In May, Santa Monica Coalition for a Livable City, a local citizens’ group, filed a writ petition in Superior Court to compel the City of Santa Monica to turn over public records relating to the redevelopment of Santa Monica Place.
Monday, the Superior Court granted the Coalition’s request and ordered the City to search for and/or release documents that it had refused to produce.
The Court determined that the documents sought for months by SMCLC are an important element in the public’s understanding of the issues and the City/Macerich partnership.
“This is an important victory for Santa Monica residents,” said SMCLC spokesperson Diana Gordon. “The Court agreed with us that documents the City has withheld are ’public documents’ which must be made available so that residents will have the needed information to make informed decisions about this major City/Macerich redevelopment project. The City was contending that only documents they selectively release on their websites should be produced.”
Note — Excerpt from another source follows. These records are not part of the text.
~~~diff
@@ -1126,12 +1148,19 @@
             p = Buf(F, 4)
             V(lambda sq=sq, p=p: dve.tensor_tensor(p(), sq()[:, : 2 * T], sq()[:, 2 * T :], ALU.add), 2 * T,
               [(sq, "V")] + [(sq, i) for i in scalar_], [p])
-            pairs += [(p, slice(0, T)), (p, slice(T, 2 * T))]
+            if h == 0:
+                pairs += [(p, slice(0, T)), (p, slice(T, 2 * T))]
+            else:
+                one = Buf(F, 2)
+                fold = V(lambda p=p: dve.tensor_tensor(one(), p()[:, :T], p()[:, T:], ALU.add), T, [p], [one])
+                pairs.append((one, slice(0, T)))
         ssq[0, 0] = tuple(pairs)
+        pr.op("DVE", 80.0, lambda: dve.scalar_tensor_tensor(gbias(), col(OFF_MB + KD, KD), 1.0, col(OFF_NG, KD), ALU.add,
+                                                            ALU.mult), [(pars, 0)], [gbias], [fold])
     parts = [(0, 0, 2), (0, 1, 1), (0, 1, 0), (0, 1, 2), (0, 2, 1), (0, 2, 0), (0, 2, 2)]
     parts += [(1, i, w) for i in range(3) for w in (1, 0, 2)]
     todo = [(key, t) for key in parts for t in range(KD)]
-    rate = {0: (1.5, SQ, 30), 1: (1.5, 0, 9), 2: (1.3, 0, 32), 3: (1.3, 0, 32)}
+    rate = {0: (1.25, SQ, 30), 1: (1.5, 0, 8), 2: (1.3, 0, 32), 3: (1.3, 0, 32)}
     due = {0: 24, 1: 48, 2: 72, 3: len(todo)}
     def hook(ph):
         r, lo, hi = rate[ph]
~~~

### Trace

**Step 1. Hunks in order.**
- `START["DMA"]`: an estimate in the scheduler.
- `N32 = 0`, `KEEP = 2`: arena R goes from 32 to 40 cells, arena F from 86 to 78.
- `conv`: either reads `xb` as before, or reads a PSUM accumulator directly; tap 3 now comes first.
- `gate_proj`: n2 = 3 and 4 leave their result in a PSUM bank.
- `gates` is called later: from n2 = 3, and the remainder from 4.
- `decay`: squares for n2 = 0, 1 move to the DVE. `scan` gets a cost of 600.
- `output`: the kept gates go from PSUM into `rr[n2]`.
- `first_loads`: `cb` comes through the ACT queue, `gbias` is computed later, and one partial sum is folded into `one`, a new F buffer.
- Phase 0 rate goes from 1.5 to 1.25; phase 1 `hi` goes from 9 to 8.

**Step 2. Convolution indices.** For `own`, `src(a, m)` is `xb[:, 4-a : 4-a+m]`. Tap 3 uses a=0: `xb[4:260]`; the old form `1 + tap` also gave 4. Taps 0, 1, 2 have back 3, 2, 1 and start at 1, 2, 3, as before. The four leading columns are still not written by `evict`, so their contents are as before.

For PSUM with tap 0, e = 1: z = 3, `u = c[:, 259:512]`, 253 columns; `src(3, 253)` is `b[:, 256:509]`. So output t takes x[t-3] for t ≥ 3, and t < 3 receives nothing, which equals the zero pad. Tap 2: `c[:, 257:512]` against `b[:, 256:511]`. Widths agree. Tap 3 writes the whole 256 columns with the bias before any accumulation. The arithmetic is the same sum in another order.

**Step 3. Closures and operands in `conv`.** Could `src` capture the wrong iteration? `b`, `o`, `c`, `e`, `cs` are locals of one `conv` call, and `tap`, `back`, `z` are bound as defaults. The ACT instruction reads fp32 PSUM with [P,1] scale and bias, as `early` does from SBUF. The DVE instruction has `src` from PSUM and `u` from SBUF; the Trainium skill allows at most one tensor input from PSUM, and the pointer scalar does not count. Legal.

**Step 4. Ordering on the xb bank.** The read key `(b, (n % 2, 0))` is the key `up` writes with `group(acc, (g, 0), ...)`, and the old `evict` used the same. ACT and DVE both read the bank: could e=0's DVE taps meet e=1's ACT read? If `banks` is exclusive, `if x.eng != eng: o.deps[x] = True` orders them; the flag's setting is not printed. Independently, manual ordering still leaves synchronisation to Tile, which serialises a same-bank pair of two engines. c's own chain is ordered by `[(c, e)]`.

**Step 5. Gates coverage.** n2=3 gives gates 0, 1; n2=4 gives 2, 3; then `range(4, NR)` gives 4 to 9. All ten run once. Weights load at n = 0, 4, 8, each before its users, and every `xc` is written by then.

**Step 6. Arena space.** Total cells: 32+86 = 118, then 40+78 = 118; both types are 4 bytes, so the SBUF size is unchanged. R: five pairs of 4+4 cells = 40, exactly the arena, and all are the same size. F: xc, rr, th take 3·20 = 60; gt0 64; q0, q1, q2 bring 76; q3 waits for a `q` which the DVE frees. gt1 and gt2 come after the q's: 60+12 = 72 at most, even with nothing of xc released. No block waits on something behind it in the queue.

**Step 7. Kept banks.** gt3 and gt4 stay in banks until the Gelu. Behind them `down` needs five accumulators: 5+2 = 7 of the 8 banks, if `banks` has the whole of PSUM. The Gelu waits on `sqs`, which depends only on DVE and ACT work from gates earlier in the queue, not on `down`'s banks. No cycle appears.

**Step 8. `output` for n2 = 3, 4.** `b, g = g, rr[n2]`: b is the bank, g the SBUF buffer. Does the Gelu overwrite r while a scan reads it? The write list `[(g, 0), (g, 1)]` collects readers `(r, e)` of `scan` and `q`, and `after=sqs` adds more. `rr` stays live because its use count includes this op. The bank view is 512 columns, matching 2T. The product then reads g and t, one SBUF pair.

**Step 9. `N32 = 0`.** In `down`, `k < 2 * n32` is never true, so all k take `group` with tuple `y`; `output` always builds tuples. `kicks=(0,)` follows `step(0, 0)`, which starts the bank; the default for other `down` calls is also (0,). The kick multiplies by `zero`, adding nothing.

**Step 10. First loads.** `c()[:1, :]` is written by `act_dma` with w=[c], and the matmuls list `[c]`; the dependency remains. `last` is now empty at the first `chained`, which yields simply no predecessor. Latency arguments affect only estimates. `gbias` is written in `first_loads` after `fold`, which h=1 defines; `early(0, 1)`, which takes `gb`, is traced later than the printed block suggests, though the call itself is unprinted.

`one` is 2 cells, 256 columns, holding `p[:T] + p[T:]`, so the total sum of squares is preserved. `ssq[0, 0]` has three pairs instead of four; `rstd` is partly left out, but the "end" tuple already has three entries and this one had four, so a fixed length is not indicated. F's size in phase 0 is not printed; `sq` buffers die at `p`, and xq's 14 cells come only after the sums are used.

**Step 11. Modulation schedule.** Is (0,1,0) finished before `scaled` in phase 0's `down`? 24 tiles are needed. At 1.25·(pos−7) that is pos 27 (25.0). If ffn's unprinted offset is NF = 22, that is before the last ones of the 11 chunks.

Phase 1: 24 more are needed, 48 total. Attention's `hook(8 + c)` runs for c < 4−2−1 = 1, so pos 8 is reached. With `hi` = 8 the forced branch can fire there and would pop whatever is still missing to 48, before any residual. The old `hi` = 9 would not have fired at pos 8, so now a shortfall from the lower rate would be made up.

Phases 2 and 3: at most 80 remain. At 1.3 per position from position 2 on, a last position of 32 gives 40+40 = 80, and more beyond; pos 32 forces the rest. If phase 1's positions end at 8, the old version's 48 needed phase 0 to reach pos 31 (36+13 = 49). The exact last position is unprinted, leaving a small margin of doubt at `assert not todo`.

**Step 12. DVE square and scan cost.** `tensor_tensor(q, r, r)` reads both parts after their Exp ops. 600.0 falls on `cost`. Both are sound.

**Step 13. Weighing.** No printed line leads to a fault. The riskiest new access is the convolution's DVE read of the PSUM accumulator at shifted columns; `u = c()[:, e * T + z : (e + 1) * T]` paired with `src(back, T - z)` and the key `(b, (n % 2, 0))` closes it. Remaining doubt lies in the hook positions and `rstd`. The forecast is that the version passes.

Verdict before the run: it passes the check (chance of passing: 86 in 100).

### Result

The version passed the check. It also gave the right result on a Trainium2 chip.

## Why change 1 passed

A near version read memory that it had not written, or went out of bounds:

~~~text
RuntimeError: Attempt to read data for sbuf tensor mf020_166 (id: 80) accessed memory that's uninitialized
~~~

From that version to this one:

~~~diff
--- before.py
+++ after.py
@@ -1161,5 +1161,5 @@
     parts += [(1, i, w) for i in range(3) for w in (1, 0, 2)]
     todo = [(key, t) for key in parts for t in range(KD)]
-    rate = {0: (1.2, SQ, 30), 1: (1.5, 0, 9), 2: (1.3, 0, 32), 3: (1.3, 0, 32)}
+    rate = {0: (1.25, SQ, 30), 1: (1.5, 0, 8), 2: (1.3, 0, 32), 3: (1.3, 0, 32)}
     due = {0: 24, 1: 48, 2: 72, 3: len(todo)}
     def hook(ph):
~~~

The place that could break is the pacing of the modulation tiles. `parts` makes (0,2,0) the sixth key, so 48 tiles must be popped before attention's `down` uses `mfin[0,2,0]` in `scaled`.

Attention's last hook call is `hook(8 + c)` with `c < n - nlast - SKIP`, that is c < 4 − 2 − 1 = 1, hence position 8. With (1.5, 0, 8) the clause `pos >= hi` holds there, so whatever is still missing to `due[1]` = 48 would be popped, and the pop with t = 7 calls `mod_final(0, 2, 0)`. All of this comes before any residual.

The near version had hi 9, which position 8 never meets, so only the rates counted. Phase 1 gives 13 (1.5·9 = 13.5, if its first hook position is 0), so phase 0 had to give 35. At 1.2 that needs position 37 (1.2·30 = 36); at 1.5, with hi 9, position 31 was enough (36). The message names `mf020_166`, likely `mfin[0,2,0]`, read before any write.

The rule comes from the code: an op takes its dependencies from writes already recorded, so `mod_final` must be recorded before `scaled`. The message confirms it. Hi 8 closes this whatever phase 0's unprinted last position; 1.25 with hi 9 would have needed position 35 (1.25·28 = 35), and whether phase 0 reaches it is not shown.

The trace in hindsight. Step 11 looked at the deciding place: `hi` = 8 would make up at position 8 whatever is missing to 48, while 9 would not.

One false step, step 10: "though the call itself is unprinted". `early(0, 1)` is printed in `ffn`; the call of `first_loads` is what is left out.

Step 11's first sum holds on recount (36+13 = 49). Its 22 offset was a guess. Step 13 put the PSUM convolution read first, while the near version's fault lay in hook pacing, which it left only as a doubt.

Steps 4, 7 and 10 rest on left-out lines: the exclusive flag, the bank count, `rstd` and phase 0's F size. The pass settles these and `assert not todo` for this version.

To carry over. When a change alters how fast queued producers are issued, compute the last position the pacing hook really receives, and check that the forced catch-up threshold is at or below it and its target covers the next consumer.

Among the documents the Court has ordered the City to release are:
• E-mails/attachments between the City and the Developer that the City must search for (the City argued a change in its email program precluded a proper search)
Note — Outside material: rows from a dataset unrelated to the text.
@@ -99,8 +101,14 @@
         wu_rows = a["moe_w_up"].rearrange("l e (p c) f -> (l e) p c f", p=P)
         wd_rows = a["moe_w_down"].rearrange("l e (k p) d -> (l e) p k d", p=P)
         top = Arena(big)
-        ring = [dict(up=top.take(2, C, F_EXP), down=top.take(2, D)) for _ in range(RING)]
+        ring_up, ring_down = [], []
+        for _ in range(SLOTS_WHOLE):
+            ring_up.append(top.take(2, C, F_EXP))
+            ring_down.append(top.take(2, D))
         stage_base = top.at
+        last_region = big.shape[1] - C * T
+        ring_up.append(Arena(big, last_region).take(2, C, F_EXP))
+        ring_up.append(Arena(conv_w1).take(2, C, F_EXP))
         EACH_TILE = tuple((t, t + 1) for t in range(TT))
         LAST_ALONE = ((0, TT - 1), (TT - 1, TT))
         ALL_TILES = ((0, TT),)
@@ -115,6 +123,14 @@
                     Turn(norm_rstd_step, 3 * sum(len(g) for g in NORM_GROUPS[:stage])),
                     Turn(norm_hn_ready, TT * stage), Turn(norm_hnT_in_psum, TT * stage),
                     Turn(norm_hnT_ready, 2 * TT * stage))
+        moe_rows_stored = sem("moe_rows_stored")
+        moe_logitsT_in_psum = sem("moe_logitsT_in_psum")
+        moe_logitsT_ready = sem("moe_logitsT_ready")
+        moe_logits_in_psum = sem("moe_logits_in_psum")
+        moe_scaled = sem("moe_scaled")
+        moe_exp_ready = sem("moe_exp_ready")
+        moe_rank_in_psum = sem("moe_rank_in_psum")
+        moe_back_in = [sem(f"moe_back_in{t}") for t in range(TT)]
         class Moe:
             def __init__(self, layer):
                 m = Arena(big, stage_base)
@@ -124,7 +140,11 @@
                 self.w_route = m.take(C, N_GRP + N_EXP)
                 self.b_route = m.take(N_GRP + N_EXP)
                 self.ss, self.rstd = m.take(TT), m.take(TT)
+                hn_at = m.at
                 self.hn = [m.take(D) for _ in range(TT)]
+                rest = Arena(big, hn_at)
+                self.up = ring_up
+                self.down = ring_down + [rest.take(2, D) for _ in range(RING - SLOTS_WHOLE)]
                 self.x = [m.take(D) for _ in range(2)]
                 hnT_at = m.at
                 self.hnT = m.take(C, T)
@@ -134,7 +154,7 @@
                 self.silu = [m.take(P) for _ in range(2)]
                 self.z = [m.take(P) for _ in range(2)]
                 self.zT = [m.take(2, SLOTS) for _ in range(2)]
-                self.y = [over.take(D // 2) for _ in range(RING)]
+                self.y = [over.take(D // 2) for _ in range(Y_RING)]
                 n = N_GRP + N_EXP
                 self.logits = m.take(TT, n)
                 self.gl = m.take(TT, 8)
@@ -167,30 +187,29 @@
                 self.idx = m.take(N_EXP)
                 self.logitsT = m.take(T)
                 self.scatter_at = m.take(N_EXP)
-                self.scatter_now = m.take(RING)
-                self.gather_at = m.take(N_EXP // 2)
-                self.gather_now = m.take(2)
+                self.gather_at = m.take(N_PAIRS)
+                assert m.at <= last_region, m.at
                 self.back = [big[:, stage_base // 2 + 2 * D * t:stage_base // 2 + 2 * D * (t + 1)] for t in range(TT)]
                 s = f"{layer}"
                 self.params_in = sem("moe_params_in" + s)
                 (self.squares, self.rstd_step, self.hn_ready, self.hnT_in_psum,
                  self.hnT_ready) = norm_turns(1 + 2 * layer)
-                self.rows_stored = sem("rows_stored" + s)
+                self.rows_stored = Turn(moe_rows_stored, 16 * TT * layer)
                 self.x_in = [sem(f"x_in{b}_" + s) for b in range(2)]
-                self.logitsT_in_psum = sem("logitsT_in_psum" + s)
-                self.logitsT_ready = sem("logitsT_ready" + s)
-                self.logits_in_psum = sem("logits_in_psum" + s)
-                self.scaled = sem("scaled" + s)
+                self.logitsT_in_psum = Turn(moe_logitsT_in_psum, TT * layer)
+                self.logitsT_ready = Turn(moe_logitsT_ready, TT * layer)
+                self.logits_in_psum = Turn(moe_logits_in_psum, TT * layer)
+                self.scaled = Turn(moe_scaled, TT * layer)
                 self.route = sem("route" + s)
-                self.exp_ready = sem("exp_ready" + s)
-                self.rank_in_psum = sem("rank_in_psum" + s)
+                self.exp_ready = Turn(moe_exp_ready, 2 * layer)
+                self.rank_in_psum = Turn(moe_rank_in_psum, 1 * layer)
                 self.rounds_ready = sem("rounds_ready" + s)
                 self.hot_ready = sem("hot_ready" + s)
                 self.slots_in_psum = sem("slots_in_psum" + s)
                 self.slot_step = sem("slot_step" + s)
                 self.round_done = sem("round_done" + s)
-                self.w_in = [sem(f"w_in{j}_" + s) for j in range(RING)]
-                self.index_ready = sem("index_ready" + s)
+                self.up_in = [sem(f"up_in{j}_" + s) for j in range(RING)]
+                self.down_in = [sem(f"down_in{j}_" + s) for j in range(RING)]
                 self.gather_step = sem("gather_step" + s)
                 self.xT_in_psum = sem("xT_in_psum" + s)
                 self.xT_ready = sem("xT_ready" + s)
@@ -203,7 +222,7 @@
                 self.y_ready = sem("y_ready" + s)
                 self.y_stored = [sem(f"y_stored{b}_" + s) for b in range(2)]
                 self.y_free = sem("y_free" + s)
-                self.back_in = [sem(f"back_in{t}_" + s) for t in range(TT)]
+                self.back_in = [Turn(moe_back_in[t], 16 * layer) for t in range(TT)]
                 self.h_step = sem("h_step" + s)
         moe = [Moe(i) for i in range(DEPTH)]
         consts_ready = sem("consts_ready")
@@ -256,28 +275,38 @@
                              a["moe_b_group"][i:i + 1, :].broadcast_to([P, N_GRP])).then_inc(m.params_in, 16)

• Underlying source documents of the City’s costs to redevelop Santa Monica Place, as well as traffic studies and other environmental impacts, (the City argued only information it posted on the City’s websites was discoverable)
• The telephone surveys the City conducted, with input from the developer (the City was arguing its soon to be published report with its “spin” of what the results were was sufficient)
• The names and addresses of residents who attended the City workshops (information the City previously had released only to the developer); and
• Lease and fee interest information for Macy’s and Robinsons-May (the City claimed not to necessarily” have this information)
The Court also ordered the City to prepare a list of all documents that it has withheld on the basis of “privilege” so the Court can determine whether it has properly asserted a privilege.The Court set a further hearing for September 26, 2005.